# EXERCISE DESCRIPTION:
Among the entries, find each line that includes the string "whole" and list it.

# Collection entries:
________________________
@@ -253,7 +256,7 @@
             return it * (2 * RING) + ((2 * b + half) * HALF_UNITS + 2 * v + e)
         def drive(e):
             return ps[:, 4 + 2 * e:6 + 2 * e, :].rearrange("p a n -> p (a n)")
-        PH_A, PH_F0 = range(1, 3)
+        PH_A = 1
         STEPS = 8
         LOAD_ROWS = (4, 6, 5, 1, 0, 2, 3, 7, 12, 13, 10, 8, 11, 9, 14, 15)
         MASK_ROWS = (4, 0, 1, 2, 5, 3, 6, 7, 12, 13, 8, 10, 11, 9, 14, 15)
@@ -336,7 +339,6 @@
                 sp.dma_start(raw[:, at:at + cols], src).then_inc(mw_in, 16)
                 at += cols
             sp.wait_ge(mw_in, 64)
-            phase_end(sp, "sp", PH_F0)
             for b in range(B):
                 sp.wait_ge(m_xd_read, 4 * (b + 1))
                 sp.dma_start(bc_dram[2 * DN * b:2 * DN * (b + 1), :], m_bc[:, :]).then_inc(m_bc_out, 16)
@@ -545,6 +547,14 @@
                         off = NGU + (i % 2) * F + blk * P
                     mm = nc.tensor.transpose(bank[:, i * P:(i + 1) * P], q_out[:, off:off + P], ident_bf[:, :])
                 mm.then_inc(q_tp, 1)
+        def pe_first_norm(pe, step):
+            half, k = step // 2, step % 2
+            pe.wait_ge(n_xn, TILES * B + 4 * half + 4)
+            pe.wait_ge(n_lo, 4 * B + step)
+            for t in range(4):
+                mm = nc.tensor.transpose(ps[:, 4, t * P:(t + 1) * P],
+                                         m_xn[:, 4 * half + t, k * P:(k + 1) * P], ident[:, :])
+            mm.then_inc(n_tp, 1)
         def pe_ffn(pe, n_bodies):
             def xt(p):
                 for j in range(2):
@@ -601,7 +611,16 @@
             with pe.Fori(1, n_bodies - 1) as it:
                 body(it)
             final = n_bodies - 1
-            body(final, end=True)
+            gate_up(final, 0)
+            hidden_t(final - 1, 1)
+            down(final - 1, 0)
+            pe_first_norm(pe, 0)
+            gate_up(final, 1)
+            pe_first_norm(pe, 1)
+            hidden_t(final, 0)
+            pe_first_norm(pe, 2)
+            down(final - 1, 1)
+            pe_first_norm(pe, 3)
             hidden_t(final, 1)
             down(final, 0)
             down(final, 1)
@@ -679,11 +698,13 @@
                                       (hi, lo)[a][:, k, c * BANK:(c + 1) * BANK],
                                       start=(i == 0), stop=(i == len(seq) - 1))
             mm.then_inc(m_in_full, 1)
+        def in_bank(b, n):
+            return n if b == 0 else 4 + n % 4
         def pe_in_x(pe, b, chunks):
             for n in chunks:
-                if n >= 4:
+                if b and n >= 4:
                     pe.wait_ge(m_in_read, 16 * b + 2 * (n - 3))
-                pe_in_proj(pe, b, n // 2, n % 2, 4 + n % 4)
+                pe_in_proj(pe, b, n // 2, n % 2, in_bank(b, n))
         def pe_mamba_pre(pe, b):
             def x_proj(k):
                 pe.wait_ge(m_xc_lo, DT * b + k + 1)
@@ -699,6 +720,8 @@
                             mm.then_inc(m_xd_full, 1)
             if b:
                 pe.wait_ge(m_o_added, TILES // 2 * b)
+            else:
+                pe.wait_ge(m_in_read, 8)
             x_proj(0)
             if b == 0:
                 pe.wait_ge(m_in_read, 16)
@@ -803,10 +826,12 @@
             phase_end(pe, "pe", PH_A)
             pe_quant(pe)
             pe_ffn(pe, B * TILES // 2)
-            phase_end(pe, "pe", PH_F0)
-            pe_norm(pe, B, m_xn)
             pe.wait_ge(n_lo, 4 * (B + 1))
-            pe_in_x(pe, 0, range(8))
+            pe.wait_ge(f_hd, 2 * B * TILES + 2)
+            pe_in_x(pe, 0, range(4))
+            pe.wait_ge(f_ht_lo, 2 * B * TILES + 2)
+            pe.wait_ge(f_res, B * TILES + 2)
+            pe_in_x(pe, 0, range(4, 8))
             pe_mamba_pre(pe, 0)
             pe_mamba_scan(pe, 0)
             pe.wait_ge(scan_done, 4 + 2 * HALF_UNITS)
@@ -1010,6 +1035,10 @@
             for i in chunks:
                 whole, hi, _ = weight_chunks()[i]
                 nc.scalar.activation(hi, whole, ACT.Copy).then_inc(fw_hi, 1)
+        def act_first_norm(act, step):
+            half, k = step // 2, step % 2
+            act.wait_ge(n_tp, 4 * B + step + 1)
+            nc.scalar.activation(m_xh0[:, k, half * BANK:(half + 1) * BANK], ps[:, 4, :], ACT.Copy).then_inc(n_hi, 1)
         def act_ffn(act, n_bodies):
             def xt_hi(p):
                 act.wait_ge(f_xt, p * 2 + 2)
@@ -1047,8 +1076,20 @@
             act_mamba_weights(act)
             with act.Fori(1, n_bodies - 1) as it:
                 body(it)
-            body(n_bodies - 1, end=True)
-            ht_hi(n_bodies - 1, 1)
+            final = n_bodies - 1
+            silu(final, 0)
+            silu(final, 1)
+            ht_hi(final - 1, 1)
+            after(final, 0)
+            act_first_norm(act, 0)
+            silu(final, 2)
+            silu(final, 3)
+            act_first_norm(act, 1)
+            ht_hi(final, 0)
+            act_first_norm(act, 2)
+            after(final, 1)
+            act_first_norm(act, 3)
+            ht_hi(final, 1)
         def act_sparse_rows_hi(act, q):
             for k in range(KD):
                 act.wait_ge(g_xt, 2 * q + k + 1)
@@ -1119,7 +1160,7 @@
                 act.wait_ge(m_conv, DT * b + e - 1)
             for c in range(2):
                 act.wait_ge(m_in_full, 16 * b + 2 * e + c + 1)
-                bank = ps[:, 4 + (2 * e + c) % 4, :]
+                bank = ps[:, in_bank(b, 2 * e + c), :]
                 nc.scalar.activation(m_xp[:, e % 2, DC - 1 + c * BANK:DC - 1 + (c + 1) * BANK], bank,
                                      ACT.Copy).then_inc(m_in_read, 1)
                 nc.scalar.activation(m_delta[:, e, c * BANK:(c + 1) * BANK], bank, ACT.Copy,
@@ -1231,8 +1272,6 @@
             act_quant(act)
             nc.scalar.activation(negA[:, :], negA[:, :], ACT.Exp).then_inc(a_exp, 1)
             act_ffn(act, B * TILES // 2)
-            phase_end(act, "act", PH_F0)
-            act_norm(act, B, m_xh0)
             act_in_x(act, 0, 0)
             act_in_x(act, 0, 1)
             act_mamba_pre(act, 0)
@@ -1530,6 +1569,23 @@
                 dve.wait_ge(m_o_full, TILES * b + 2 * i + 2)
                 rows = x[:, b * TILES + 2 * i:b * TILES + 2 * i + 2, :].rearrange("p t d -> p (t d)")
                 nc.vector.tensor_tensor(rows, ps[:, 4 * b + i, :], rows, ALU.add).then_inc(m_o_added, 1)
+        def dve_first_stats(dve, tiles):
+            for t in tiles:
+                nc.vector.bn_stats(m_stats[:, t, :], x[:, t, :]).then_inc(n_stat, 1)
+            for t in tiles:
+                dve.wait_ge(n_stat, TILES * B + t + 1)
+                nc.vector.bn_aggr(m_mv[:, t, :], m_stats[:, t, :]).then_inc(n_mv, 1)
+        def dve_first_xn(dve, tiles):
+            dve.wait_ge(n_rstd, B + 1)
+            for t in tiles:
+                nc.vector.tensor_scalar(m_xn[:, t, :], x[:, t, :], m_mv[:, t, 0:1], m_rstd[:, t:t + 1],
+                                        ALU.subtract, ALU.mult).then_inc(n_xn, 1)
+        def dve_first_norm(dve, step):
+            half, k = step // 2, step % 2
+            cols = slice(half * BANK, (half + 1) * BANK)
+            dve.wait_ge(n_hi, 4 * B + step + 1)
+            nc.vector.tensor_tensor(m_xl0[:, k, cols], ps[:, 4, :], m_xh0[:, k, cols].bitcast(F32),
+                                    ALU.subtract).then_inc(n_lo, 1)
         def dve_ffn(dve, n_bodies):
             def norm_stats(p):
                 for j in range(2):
________________________
# OUTPUT FOR THIS TASK:
                 whole, hi, _ = weight_chunks()[i]
                 nc.scalar.activation(hi, whole, ACT.Copy).then_inc(fw_hi, 1)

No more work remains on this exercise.